To construct a polynomial expression that represents a sequence with constant 4th differences, you can follow a systematic approach. Let's go through the steps together at a level suitable for a 10th grader.
Step 1: Understand the Definition
A sequence with constant 4th differences means that if you look at the differences between consecutive terms of the sequence four times, you will always get the same number. In this case, the constant is 48.
Step 2: Determine the Degree of the Polynomial
Since the 4th differences are constant, the polynomial representing the sequence will be of degree 4. This means it will look something like:
\[ P(n) = an^4 + bn^3 + cn^2 + dn + e \]
where \( a, b, c, d, \) and \( e \) are constants we need to find.
Step 3: Use the Constant 4th Difference
The value of the constant 4th difference can help us determine the leading coefficient \( a \). The relationship between the constant 4th difference and the leading coefficient of a polynomial is:
\( 24a = \text{constant 4th difference} \)
Here, since the constant 4th difference is 48, we can set up the equation:
\[ 24a = 48 \]
Now, solve for \( a \):
\[ a = \frac{48}{24} = 2 \]
So we can write:
\[ P(n) = 2n^4 + bn^3 + cn^2 + dn + e \]
Step 4: Find the Other Coefficients
To find the other coefficients \( b, c, d, \) and \( e \), we normally need some terms from the sequence itself. However, since we don't have specific terms given, let's pretend we have the first few terms of the sequence, such as: \( P(1), P(2), P(3), P(4) \).
Example Terms (Hypothetical):
- \( P(1) = 5 \)
- \( P(2) = 18 \)
- \( P(3) = 37 \)
- \( P(4) = 62 \)
Step 5: Set Up and Solve a System of Equations
Using the values we have, we can set up equations by substituting \( n = 1, 2, 3, \) and \( 4 \):
- \( P(1) = 2(1)^4 + b(1)^3 + c(1)^2 + d(1) + e = 2 + b + c + d + e = 5 \)
- \( P(2) = 2(2)^4 + b(2)^3 + c(2)^2 + d(2) + e = 32 + 8b + 4c + 2d + e = 18 \)
- \( P(3) = 2(3)^4 + b(3)^3 + c(3)^2 + d(3) + e = 162 + 27b + 9c + 3d + e = 37 \)

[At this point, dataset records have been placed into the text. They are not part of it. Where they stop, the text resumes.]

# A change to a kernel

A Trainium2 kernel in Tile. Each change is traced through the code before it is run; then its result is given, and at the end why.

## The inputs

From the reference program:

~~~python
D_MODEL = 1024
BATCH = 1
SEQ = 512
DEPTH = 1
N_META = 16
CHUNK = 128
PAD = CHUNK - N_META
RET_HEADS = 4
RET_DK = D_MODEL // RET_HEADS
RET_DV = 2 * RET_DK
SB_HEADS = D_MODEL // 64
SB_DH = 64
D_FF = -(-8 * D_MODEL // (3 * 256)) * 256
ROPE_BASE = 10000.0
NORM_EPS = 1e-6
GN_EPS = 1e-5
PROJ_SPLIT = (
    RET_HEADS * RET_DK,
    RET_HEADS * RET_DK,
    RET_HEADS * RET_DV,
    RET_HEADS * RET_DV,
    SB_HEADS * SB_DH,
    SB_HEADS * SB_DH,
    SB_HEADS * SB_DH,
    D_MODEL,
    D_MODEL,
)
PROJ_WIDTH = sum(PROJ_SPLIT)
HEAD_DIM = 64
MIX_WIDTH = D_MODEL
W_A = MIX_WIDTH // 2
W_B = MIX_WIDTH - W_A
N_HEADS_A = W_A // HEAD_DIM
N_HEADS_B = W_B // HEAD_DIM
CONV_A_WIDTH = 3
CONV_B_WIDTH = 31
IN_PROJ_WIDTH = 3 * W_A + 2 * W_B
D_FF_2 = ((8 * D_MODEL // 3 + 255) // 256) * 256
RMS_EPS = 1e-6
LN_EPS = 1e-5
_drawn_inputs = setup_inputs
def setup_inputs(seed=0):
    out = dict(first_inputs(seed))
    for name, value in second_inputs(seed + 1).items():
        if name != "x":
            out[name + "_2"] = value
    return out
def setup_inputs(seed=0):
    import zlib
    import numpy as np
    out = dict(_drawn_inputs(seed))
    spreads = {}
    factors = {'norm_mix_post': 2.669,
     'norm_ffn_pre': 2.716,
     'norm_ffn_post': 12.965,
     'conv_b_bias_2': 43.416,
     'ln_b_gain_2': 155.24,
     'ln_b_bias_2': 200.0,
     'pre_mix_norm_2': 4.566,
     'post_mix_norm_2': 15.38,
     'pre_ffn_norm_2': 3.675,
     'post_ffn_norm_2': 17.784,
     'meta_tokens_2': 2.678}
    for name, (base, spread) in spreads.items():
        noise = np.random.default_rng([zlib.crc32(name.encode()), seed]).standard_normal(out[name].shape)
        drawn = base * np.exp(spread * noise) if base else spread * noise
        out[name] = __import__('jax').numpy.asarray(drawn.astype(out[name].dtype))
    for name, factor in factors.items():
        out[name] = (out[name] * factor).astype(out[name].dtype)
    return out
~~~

- \( P(4) = 2(4)^4 + b(4)^3 + c(4)^2 + d(4) + e = 512 + 64b + 16c + 4d + e = 62 \)
Step 6: Solve the Equations
This gives you a system of equations. You will need to solve these equations simultaneously to find the values of \( b, c, d, \) and \( e \).

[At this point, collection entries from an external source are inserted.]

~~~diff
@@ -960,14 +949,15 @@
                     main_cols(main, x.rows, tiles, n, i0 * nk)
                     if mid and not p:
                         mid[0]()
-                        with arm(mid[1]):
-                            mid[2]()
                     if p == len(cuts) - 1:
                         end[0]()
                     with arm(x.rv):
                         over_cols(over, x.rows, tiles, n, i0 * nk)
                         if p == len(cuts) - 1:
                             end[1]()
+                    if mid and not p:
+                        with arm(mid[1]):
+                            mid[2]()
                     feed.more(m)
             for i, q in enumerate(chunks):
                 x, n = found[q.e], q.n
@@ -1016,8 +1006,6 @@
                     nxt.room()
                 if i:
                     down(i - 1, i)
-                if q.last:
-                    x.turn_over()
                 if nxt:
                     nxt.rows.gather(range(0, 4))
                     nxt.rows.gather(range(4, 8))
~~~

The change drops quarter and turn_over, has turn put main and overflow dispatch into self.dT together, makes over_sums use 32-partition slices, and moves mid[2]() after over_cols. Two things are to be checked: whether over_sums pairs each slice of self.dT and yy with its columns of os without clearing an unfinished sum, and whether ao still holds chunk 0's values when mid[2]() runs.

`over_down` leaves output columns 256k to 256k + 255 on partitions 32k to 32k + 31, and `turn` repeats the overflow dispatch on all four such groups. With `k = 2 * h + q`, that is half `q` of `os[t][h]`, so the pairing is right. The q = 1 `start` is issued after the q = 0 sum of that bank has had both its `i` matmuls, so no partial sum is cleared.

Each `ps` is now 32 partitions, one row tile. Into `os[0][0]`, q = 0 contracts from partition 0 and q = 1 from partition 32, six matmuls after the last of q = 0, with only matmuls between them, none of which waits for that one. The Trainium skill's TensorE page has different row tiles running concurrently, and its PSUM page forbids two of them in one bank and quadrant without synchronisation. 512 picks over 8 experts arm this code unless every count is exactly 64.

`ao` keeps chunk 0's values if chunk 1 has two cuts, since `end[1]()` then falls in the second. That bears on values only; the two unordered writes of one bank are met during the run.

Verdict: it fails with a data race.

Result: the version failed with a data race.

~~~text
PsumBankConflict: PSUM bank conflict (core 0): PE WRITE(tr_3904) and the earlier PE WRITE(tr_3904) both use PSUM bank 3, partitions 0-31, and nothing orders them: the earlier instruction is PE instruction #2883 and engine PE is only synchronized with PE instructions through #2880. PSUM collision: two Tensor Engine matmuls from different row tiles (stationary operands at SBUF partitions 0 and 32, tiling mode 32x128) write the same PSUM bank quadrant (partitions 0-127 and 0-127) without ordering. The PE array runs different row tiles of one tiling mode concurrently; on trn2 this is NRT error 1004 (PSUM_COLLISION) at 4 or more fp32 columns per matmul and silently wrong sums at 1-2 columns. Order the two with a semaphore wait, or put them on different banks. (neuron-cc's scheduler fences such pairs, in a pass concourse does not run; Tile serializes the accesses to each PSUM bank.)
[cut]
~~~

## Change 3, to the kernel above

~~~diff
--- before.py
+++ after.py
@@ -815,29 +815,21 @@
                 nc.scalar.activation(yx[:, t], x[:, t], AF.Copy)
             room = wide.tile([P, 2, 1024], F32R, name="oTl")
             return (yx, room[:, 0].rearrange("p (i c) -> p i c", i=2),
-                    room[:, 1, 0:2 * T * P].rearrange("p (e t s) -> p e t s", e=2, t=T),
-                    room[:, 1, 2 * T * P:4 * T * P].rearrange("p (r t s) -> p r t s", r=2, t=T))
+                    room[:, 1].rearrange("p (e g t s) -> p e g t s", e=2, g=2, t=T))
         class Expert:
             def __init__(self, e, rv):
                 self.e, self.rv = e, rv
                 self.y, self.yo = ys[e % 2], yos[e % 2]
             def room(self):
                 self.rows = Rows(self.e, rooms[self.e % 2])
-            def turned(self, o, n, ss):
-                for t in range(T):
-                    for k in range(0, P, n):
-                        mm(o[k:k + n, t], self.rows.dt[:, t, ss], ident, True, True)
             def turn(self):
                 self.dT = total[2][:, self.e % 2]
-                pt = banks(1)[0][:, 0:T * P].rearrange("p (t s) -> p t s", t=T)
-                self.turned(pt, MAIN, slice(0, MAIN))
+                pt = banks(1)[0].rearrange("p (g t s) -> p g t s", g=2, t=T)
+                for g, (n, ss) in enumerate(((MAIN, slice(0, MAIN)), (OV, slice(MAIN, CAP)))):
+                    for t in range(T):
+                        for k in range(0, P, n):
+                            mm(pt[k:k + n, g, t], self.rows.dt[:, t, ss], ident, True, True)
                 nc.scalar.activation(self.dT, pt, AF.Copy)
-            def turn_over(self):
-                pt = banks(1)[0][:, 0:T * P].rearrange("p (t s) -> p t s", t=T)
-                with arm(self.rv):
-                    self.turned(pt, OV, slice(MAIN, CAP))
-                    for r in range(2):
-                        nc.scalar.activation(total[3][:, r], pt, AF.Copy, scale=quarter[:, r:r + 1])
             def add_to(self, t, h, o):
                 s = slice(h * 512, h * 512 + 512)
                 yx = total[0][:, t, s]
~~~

Step 7: Write the Final Polynomial
Once you find \( b, c, d, \) and \( e \), you can substitute them back into your polynomial form:
\[ P(n) = 2n^4 + bn^3 + cn^2 + dn + e \]
And that's how you find an approximate polynomial expression for a sequence with constant 4th differences of 48! Remember, the specific coefficients depend on the actual sequence terms you have.